Es decir, una vez que el receptos hiciera clic en la tarjeta, se descargaría y ejecutaría el código que esta contenía. Lo único que el atacante necesitaba era el número de teléfono asociado a la cuenta de su víctima para enviarle el contenido alterado e infectado – que incluso, para ser más creíble, podia llegar a mostrar un ícono o fotografía del supuesto contacto.

De esta forma, los aproximadamente 200 millones de usuarios de WhatsApp Web estuvieron expuestos a infecciones de malware en sus computadoras, que podían permitir a los cibercriminales el monitoreo de sus actividades, el uso de sus equipos para propagar más amenazas, y en última instancia la toma del control de la PC.

Esta no es la primera vez que se encuentran fallas en WhatsApp Web: a principios de este año, un joven de 17 años descubrió que, a pesar de que un usuario configurara su privacidad de forma tal que solo sus contactos pudieran ver su foto de perfil, en WhatsApp Web esto no se cumplía. Básicamente, cualquiera podía ver la foto de un usuario a pesar de que haya elegido ocultarla de desconocidos.

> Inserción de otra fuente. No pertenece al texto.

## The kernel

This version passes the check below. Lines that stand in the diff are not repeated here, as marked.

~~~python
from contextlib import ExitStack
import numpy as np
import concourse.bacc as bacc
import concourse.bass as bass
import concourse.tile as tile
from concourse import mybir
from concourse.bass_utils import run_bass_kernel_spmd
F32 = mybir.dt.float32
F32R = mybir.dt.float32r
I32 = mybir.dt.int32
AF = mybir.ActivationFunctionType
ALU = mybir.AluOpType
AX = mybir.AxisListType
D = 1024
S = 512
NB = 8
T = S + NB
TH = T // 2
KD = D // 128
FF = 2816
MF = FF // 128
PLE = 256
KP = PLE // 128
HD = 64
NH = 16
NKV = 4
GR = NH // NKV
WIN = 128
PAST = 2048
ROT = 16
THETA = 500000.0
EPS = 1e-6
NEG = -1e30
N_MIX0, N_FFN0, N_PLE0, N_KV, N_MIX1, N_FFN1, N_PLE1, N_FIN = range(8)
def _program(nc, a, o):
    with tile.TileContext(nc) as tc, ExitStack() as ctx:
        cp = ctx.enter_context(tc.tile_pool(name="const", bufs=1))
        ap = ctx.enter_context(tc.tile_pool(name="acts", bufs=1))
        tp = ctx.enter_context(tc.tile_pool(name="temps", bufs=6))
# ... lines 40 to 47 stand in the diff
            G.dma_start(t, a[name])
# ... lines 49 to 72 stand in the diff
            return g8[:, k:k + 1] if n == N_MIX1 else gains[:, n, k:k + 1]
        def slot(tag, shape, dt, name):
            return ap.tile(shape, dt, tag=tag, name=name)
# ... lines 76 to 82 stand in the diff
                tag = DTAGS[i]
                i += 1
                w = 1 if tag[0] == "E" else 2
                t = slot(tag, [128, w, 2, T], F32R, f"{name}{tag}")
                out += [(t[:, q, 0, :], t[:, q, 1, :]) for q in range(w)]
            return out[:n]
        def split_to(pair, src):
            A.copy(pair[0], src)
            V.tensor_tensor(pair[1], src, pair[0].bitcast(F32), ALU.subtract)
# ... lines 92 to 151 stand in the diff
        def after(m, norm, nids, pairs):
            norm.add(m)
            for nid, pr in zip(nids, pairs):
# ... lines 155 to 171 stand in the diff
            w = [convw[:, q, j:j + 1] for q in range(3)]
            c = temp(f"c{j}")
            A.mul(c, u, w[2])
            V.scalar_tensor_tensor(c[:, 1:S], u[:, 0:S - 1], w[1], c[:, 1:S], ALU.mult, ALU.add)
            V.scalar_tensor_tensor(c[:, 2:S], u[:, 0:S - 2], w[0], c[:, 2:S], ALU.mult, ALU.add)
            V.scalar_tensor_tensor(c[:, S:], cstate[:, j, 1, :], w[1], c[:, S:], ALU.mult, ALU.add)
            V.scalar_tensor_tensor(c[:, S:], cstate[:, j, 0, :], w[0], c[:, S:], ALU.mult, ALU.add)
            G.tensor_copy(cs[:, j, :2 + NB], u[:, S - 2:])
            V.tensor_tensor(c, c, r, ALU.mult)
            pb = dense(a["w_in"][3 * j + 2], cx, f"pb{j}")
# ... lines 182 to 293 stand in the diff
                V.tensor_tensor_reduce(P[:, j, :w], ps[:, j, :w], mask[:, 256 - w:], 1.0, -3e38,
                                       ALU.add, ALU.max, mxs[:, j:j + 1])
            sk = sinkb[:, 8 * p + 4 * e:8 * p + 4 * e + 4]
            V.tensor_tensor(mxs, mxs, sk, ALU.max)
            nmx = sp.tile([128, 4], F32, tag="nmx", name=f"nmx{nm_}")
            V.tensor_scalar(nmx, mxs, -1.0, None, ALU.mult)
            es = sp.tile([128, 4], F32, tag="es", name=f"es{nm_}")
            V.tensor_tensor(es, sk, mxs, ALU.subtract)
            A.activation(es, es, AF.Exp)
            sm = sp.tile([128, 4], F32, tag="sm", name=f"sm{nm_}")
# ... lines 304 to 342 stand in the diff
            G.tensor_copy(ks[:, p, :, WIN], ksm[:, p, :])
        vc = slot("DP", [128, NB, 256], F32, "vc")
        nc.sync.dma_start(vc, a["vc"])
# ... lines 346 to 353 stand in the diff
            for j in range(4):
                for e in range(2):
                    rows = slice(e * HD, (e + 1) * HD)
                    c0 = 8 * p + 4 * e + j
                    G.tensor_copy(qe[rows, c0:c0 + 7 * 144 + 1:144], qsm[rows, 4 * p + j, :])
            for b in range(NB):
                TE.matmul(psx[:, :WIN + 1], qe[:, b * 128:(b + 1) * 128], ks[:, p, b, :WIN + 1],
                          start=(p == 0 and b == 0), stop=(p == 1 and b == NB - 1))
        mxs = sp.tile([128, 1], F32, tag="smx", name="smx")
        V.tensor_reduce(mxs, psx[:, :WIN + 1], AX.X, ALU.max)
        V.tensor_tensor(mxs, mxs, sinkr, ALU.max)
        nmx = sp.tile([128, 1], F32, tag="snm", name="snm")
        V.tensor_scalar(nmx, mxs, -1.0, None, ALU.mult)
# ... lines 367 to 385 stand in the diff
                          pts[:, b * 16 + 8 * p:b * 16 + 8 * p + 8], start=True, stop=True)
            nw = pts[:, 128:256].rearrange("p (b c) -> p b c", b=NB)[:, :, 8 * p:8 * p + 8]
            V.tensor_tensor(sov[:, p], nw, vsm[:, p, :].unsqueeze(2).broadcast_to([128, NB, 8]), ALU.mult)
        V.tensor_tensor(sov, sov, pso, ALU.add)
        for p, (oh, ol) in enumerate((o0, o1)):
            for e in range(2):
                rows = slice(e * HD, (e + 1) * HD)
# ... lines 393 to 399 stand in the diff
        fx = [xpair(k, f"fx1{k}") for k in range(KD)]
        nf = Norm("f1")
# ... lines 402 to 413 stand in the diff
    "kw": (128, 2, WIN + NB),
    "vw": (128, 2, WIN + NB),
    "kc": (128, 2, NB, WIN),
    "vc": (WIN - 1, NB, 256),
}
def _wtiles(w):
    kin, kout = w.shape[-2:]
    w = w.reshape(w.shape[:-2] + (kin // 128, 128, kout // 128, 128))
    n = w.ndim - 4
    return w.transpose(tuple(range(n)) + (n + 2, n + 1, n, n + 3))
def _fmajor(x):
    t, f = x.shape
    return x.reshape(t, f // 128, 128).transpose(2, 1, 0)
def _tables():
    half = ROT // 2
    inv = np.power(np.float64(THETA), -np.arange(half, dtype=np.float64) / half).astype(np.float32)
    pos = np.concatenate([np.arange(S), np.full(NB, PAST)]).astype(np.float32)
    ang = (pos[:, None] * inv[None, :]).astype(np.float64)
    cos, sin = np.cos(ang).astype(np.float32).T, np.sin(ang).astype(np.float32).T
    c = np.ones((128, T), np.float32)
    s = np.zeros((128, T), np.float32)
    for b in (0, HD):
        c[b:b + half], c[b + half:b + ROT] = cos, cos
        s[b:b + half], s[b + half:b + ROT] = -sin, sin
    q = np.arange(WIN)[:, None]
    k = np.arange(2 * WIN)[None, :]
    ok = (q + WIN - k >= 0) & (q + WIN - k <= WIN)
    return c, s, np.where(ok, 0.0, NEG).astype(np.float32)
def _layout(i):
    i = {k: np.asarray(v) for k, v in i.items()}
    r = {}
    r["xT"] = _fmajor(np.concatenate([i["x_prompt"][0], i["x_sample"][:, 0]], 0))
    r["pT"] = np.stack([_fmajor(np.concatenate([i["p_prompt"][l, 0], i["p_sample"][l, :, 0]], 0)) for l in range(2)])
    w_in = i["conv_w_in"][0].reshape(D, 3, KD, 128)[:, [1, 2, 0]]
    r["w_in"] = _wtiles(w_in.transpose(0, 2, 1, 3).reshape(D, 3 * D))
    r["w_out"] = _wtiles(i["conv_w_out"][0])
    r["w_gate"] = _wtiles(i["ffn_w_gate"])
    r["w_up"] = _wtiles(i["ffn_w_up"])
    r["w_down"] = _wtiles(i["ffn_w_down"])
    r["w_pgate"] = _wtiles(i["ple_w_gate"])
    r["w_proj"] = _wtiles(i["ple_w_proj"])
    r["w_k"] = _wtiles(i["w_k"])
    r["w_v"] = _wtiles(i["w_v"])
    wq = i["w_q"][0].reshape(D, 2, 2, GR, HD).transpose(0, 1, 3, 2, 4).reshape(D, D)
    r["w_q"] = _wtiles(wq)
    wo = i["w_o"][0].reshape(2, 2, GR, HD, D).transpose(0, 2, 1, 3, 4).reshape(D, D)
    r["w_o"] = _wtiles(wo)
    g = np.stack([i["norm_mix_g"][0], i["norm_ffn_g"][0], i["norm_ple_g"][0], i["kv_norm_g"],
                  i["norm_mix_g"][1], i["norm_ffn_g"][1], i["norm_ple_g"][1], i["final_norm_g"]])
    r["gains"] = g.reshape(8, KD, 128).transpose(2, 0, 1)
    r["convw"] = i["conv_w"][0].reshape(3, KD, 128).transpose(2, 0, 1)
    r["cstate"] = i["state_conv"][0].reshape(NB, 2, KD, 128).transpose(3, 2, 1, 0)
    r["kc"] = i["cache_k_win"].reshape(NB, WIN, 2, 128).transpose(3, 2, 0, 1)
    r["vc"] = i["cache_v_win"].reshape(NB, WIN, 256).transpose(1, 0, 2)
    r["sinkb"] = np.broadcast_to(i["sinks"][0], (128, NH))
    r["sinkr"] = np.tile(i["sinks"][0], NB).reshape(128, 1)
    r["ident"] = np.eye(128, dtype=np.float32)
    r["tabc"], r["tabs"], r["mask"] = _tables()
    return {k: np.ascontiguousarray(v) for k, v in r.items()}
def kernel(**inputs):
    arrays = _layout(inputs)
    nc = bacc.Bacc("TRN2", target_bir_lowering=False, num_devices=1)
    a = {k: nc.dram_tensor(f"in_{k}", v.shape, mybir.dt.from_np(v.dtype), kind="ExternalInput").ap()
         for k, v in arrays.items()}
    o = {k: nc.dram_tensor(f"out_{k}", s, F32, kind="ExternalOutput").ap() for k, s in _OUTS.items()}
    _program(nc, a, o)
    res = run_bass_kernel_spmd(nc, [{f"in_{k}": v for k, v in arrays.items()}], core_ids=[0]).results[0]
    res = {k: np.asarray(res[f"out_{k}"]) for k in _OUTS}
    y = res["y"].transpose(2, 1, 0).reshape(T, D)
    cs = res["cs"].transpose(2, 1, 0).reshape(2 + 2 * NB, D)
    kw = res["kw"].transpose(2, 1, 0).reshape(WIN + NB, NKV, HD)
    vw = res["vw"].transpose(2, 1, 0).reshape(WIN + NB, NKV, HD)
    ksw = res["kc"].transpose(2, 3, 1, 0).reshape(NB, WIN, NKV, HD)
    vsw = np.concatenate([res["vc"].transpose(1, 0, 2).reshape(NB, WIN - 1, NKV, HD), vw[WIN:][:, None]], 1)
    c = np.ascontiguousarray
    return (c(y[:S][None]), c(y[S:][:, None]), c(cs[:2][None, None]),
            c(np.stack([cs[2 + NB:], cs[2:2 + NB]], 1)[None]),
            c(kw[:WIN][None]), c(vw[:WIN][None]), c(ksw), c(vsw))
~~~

Afortunadamente, WhatsApp verificó y solucionó el problema en cuestión de días, por lo que se recomienda a todos los usuarios asegurarse de que están usando la última versión de la aplicación de mensajería para escritorio. De lo contrario, ¡actualiza cuanto antes tu WhatsApp Web!

Y por supuesto, aquí aplican las mismas buenas prácticas que para sitios web o aplicaciones que requieren información personal sensible.